Numpy select non null lines
You can detect all zeros with data ==0
which will give you a boolean array and then execute np.any
along each line on it. Alternatively, you can detect all non-zeros with data!=0
and then do np.all
to get a string of strings without zero.
Can also be used np.einsum
to replace np.any
, which I personally think is crazy, but in a good way, as it gives us a noticeable performance boost, as we'll confirm later in this solution.
Thus, you will have three approaches listed below.
Approach # 1:
rows_without_zeros = data[~np.any(data==0, axis=1)]
Approach # 2:
rows_without_zeros = data[np.all(data!=0, axis=1)]
Approach # 3:
rows_without_zeros = data[~np.einsum('ij->i',data ==0)]
Runtime tests -
This section explores the three solutions offered in this solution and also includes timings for @ Ashwini Chaudhary's approach , which is also based on np.all
but does not use a mask or boolean array (at least in the frontend).
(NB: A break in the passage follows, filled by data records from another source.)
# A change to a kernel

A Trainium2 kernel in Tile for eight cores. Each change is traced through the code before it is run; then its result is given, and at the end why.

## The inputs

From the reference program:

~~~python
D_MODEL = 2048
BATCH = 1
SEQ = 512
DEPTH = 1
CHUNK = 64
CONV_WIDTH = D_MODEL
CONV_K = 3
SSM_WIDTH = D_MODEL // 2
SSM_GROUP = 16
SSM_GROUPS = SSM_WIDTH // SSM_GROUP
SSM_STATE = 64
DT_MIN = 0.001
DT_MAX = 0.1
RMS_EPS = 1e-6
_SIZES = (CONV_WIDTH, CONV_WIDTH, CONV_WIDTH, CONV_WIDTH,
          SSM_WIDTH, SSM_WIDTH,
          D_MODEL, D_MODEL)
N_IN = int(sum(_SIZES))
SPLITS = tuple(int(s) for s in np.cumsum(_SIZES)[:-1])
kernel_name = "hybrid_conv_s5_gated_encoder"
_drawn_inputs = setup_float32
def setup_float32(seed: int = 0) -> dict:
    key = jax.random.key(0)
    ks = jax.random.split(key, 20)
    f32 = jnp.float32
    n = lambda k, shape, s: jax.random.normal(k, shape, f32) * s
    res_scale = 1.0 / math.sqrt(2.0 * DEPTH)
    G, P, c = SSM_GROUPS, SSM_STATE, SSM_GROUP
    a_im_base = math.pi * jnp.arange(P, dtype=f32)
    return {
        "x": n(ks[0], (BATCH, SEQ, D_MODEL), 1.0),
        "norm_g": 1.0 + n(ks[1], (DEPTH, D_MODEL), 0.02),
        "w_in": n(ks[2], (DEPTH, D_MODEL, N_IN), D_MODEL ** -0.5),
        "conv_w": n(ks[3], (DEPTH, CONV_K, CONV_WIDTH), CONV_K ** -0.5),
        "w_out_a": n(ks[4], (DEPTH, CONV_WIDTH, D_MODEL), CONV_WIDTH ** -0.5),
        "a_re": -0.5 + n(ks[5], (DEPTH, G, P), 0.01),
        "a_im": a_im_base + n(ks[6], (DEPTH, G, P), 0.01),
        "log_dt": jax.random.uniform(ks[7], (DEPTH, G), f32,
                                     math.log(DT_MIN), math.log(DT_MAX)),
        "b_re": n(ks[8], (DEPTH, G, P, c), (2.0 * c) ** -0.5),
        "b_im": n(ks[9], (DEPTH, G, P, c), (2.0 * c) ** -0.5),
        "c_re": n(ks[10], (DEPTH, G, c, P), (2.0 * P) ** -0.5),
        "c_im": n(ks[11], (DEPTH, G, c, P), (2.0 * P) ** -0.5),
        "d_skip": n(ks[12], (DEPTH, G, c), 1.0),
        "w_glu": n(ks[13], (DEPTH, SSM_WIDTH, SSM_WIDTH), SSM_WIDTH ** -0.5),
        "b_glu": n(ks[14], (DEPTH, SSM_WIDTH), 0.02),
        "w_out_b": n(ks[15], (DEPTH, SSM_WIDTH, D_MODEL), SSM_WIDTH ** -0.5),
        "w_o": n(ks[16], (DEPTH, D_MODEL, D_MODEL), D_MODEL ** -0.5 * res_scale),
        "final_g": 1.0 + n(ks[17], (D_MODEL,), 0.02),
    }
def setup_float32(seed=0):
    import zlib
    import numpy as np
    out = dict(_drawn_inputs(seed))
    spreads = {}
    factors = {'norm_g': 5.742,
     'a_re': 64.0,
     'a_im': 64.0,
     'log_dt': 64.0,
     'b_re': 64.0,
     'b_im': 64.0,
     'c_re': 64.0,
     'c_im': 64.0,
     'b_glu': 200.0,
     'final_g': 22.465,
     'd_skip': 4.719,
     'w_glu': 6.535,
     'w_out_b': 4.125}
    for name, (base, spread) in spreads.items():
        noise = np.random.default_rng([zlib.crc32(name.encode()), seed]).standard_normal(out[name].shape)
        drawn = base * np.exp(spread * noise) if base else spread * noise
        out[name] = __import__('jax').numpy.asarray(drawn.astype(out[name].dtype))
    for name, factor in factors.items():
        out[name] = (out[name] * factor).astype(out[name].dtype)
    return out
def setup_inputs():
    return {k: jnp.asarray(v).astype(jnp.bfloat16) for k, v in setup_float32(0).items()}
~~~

In [129]: data = np.random.randint(-10,10,(10000,10))
In [130]: %timeit data[np.all(data, axis=1)]
1000 loops, best of 3: 1.09 ms per loop
In [131]: %timeit data[np.all(data!=0, axis=1)]
1000 loops, best of 3: 1.03 ms per loop
In [132]: %timeit data[~np.any(data==0,1)]
1000 loops, best of 3: 1 ms per loop
In [133]: %timeit data[~np.einsum('ij->i',data ==0)]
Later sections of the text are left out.